Configuring Liberty for Bluemix Cloudant services

Use the IBM® Bluemix® utility command-line integration tool to configure your Liberty server to use the Bluemix Cloudant® service.

Before you begin

Before you configure your Liberty server to use Bluemix services, you must create an account. See Sign up for IBM Bluemix to create your Bluemix account.

About this task

Configure your Liberty server to use the Cloudant service. For more information about Cloudant, see Getting started with Cloudant NoSQL DB.

Procedure

  1. Log in using the bluemixUtility login command. After your initial login, you do not have to complete this step again.
  2. Run the bluemixUtility marketplace command to list details about all the Bluemix services that can be used with the command-line utility. See the following example:
    Service: cloudantNoSQLDB 
    Description: Cloudant NoSQL DB is a fully managed data layer designed for modern web and mobile applications that leverages a flexible JSON schema. 
    Cloudant is built upon and compatible with Apache CouchDB and accessible through a secure HTTPS API, which scales as your application grows. 
    Cloudant is ISO27001 and SOC2 Type 1 certified, and all data is stored in triplicate across separate physical nodes in a cluster for HA/DR within a data center.
    Documentation: https://console.ng.bluemix.net/docs/#services/Cloudant/index.html#Cloudant
    Plans: Standard, Lite
  3. Note: If you already created an instance, skip to the next step. You can also create an instance from the Bluemix dashboard.
    Run the bluemixUtility createService [options] serviceType servicePlan serviceName command to create an instance of the Bluemix services that you want to use. See the following example and description of a service listed:
    $ bluemixUtility createService cloudantNoSQLDB Lite myCloudantService
  4. Optional: Run the bluemixUtility listServices command to view the Name, Type, and Plan of all the services instances that you created. See the following example:
    myCloudantService cloudantNoSQLDB Lite
  5. Run the bluemixUtility import myCloudantService --pversion=v2 command to import the configuration.
    Important: The --pversion=v2 option installs the cloudant-1.0 feature and downloads the official Cloudant library for Java. For API information, see the official Cloudant Java library API documentation.

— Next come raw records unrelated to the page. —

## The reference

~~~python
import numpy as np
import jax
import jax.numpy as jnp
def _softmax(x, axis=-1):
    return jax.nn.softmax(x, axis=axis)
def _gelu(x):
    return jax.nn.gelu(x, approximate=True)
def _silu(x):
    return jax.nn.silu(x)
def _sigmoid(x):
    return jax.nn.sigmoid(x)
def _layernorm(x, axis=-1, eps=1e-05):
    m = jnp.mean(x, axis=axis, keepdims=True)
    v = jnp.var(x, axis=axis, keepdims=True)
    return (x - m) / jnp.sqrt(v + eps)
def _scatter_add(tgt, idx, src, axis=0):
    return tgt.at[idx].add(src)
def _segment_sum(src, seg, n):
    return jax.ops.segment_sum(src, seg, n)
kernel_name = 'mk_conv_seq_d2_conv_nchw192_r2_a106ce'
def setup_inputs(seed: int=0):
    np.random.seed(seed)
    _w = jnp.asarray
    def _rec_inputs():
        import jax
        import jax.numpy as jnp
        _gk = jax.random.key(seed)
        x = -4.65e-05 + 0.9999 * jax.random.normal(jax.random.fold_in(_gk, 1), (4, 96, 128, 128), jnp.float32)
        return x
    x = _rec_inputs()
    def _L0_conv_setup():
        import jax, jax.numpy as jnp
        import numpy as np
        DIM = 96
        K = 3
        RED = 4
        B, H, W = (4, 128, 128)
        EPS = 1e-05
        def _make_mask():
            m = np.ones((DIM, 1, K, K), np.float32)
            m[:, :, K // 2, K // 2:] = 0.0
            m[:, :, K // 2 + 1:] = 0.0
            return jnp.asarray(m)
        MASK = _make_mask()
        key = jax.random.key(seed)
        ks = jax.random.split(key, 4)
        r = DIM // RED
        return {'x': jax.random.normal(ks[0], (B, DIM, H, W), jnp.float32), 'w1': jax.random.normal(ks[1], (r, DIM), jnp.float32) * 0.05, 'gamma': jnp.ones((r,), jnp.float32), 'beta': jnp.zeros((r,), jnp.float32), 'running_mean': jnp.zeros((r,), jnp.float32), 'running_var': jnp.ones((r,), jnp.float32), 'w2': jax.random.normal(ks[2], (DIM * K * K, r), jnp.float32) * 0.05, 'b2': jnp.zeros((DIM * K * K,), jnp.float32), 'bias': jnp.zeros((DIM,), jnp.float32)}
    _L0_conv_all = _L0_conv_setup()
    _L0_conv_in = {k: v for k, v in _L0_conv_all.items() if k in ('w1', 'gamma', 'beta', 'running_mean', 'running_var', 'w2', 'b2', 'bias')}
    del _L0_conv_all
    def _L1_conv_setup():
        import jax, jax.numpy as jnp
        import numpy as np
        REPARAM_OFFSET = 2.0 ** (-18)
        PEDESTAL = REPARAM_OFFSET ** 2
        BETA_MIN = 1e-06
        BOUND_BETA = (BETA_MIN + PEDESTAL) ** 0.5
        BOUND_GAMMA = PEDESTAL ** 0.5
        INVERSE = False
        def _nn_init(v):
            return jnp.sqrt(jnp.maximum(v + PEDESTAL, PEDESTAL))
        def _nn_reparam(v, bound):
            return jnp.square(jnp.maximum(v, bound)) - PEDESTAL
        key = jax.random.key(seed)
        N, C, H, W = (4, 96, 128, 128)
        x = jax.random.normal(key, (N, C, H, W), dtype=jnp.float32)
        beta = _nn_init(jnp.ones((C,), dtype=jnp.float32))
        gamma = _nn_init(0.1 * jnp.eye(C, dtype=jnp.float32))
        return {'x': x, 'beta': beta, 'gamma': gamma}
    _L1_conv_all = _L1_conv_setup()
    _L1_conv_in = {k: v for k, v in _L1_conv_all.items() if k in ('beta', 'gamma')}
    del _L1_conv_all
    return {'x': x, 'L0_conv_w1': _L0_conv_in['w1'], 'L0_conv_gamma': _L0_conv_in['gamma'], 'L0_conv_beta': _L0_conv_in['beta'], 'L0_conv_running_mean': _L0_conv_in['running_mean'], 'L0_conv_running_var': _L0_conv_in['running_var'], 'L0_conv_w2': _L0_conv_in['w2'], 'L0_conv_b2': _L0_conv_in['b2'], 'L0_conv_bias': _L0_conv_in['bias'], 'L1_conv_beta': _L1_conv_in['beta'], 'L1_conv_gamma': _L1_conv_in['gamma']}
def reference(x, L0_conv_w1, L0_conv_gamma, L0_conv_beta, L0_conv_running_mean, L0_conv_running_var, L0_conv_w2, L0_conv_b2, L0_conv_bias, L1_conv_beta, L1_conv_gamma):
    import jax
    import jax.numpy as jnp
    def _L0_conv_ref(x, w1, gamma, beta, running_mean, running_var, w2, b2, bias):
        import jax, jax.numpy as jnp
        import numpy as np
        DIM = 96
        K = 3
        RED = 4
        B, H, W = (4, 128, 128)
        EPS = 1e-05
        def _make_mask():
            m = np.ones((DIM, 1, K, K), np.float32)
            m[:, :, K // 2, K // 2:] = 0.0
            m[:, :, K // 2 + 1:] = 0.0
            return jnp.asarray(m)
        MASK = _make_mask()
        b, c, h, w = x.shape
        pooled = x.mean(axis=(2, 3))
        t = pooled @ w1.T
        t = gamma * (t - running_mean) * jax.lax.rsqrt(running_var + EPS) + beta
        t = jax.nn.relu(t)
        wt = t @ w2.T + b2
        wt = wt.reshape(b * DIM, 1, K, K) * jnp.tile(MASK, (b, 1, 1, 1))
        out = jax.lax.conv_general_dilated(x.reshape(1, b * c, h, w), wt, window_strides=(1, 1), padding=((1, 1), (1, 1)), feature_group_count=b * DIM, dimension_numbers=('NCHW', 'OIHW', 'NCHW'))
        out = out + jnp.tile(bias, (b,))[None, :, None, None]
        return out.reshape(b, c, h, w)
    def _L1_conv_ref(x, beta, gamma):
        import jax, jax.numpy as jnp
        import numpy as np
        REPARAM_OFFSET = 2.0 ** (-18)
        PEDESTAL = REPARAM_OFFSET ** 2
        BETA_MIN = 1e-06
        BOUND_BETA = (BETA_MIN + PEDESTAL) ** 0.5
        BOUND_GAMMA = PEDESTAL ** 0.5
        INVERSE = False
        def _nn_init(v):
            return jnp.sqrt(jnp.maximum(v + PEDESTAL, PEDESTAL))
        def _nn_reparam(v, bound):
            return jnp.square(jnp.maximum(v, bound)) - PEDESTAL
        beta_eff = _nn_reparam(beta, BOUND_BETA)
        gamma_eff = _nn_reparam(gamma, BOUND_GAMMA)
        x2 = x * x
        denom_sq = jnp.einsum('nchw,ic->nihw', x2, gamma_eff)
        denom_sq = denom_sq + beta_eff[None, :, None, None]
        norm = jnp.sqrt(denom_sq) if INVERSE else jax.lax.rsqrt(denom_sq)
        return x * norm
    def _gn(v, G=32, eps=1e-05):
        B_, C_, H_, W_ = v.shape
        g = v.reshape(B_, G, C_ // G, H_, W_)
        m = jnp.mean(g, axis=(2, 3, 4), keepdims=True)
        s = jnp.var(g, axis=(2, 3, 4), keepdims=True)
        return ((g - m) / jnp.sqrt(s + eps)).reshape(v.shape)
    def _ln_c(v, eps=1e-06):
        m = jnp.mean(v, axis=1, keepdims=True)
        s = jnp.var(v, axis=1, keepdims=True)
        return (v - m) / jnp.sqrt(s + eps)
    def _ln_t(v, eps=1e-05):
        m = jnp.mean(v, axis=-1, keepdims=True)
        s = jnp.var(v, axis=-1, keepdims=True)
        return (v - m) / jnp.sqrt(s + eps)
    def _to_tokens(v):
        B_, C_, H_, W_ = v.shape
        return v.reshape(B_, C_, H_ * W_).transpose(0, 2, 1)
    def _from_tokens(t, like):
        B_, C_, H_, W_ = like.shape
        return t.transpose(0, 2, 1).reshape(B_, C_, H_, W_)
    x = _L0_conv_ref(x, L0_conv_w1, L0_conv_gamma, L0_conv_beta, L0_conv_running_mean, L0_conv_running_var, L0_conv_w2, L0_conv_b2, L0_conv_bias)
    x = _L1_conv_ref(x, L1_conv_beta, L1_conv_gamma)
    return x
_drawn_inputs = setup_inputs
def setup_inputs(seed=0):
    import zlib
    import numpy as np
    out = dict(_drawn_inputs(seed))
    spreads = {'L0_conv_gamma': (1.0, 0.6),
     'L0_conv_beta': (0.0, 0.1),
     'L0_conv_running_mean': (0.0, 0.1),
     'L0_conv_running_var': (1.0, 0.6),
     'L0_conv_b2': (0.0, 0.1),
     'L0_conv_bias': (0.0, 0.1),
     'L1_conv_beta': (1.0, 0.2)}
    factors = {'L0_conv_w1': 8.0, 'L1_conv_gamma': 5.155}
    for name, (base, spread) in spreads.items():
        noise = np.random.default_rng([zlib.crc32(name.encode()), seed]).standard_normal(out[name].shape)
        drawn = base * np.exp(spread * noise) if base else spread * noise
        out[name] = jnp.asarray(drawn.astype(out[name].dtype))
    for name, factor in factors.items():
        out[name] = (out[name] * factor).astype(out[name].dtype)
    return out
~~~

If you omit the --pversion=v2 option, the couchdb-1.0 feature is installed and Ektorp libraries are used instead to communicate with the Cloudant instance.
    1. Accept the license terms and conditions of the necessary libraries that are needed to access the service.
    2. After the configuration is successfully imported, complete any additional steps to use the imported configuration in your application, such as adding a classloader reference to the library. For example, you must add the following classloader reference to your application to use the downloaded libraries.
      <application id="myCloudantApp">
               <classloader commonLibraryRef="cloudantNoSQLDB-library"/>
      </application>
  6. Optional: Run the bluemixUtility listImports command to view the service configurations that you imported.
    The following IBM Bluemix service configurations have been imported:
    myCloudantService
  7. Run the bluemixUtility bind [options] serverName serviceName to bind the configuration to a Liberty server. Accept the license terms and conditions, if you are prompted. See the following example and description of a service listed:
    bluemixUtility bind defaultServer myCloudantService
    
    Checking if features required for the myCloudantService are installed.
    All required features are installed.
    The myCloudantService is now bound to defaultServer server.
    If you imported the service with the --pversion=v2 option to use the official Cloudant Java libraries, the default JNDI name for the Cloudant database is cloudant/serviceName. If you did not specify that option, the default JNDI name is couchdb/serviceName. If your application references the database by using a different JNDI name, use --vjndiName option to specify the JNDI name.
    bluemixUtility bind defaultServer myCloudantService --vjndiName=couchdb/connector

Results

You can now use Cloudant services with your Liberty server.